Кроме нежеланья повторяться, – писать подробно о тех, о которых я уже писала, – я не желала бы отходить и от прямой моей темы, ибо я не пишу общих мемуаров, а лишь о жизни Д. С. Мережковского, которая вся проходила и прошла перед моими глазами. Но, конечно, и для этого мне приходится говорить и о тогдашней русской эпохе, и о людях, наиболее близко с нами соприкасавшихся, и о наших с ними взаимных отношениях.
Время было, по-моему, интересное. Что-то в России ломалось, что-то оставалось позади, что-то, народившись, или воскреснув, стремилось вперед… Куда? Это никому не было известно, но уже тогда, на рубеже веков, в воздухе чувствовалась трагедия. О, не всеми. Но очень многими, в очень многих. Во Влад. Соловьеве, умершем как раз накануне XX века, например. Но в нем, несомненно, имелась пророческая жилка. А человек позднейшего поколения и склада, Блок, – он весь был – как я о нем писала – ходячая "трагедия и беспомощность". Но о Блоке и его предчувственной трагедии (не личной) говорено было много и другими.
Возможно, что среди людей эстето-художественного возрождения это не так замечалось, в кружке "Мира искусства", например, – если его брать en bloc, но ведь и там, несмотря на первоначальную его сплоченность, люди все-таки были разные…

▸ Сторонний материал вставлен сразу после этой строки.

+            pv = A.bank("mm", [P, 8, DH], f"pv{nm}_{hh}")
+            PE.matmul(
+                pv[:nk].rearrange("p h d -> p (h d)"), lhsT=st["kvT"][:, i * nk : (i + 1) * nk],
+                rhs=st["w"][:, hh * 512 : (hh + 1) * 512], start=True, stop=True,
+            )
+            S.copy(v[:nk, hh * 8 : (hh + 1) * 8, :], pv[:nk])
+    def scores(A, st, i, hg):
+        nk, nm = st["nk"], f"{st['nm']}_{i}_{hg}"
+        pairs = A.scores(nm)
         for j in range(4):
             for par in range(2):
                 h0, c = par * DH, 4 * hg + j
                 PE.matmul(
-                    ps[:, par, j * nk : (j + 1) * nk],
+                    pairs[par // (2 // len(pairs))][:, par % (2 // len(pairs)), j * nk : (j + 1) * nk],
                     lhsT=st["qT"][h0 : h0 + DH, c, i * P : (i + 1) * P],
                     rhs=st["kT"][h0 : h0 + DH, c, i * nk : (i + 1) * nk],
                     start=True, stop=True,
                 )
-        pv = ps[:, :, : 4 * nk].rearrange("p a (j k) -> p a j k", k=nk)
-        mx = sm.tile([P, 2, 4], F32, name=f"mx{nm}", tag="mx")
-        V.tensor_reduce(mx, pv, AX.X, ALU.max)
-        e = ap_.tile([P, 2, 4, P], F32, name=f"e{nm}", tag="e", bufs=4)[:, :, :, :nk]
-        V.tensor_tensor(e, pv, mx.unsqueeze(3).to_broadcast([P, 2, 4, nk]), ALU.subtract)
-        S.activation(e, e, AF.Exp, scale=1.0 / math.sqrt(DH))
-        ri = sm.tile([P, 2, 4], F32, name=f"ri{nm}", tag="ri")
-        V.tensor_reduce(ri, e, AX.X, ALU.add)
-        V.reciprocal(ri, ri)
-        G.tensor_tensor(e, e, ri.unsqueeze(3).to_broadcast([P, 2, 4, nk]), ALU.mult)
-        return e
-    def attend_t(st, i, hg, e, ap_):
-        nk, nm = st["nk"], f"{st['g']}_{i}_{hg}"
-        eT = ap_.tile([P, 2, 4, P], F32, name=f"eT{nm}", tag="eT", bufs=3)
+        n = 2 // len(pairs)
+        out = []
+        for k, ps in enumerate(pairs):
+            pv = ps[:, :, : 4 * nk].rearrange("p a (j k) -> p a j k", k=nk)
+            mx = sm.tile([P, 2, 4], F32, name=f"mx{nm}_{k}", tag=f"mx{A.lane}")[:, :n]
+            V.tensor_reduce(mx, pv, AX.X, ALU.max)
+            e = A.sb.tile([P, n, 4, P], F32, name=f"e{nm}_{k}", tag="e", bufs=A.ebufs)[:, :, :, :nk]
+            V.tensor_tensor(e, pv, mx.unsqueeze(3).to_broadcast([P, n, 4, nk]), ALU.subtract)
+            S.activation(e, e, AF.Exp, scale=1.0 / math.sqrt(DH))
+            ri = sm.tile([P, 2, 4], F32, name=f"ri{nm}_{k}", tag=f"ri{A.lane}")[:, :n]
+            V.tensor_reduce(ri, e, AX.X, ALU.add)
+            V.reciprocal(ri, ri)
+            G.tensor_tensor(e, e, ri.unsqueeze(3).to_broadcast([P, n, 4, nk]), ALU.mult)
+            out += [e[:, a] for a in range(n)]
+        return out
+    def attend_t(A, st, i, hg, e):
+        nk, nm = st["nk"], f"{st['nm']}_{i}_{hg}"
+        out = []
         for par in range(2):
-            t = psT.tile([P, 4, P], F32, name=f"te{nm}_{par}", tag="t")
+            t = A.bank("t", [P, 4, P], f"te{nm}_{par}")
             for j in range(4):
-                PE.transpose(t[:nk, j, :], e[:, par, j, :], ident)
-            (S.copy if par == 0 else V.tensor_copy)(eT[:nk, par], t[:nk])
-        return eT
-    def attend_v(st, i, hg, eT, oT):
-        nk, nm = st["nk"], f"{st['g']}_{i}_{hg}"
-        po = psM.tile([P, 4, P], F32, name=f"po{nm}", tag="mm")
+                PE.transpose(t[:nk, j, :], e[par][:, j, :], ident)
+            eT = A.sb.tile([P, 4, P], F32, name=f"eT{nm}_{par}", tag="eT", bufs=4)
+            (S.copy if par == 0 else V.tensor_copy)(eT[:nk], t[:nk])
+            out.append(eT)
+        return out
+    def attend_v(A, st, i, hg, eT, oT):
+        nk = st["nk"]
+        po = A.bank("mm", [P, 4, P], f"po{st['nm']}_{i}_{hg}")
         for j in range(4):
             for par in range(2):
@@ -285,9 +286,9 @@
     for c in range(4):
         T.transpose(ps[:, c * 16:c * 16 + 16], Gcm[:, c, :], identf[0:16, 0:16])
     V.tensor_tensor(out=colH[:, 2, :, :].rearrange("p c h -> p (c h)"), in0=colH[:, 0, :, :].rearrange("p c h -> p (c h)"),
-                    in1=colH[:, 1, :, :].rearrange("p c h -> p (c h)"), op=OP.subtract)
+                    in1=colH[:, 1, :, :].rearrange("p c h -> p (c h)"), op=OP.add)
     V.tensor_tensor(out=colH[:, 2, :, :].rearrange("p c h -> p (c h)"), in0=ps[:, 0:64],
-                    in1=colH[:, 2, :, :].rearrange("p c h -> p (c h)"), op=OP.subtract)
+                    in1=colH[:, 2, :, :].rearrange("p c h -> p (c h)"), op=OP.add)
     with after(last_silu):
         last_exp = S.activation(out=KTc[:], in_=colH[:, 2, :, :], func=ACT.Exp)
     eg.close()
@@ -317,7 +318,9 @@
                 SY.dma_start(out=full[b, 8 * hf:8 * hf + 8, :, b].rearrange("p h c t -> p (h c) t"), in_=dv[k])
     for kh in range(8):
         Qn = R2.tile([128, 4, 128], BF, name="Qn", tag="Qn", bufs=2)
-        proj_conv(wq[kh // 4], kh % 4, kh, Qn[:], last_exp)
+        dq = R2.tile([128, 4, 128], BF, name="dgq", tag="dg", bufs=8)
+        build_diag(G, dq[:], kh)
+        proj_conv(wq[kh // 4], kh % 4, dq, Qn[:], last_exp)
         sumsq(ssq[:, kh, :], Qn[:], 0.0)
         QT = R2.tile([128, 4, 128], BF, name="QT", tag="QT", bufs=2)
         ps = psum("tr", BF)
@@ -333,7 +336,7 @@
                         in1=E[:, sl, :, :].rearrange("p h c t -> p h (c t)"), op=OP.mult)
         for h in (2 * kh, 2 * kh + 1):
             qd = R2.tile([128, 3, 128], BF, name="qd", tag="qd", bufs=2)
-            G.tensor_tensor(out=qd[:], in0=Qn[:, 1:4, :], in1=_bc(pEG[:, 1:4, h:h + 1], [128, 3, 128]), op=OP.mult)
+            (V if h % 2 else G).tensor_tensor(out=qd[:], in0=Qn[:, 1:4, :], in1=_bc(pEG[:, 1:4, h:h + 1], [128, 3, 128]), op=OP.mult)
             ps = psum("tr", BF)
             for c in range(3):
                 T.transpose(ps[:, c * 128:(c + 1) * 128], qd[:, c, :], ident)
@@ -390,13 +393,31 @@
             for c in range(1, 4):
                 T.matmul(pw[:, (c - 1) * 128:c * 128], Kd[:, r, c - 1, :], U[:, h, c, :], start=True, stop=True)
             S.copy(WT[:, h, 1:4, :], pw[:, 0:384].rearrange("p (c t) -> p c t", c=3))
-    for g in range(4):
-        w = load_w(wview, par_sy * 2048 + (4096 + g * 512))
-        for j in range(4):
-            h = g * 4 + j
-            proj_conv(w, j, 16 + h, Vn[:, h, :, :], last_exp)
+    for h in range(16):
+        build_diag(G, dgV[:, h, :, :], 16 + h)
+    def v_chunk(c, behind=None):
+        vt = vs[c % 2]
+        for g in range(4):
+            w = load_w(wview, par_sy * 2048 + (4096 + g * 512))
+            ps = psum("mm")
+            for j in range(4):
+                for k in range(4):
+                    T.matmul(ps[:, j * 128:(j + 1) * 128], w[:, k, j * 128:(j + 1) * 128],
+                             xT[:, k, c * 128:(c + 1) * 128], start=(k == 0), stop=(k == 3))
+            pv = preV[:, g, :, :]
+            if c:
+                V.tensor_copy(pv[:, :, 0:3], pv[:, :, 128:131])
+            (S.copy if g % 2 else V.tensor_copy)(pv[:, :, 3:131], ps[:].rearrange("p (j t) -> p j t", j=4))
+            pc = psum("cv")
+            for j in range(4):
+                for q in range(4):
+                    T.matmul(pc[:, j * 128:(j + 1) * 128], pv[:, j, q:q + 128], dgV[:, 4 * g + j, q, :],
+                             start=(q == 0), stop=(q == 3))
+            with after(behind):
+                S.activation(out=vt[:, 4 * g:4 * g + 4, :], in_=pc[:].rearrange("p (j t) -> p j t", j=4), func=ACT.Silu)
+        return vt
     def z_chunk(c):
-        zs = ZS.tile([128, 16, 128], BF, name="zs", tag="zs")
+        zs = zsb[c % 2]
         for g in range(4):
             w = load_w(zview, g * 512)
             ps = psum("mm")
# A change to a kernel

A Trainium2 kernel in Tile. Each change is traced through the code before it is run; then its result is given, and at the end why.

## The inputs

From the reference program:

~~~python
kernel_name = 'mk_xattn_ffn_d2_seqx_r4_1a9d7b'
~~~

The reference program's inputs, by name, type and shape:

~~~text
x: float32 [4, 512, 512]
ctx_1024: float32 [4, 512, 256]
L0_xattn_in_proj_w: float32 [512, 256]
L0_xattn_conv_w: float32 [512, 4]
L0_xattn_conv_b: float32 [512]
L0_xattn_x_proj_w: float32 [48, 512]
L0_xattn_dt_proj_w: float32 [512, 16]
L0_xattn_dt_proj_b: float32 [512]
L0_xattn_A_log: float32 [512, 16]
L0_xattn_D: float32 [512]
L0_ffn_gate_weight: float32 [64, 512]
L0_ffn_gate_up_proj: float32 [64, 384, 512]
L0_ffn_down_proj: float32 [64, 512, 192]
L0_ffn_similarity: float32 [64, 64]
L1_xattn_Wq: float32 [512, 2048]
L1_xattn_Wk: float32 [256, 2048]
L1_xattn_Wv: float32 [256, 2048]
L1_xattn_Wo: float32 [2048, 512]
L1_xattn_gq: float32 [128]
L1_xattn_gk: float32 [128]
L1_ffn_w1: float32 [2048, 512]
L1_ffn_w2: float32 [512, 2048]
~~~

Я назвала этот кружок "дягилевским", и название имело точный смысл. Без Дягилева вряд ли создался бы и самый журнал. Без его энергии и… властности. Дягилев был прирожденный диктатор. Скажу об этом ниже. Когда мы познакомились с участниками кружка (гораздо ранее возникновения журнала), он состоял из окружения Дягилева следующими лицами: во-первых – Д. В. Философов, двоюродный брат Дягилева, затем А. Н. Бенуа, Л. Бакст, В. Нувель и Нурок, который, впрочем, скоро умер и остался для нас поэтому загадочным. Остальные (главное ядро) были и далее на своих местах.
Редакция "Мира искусства" помещалась тогда в квартире Дягилева, на углу Литейного и Симеоновского, – там были и первые "среды". Позднее все это перенеслось в более пышное помещение на Фонтанке.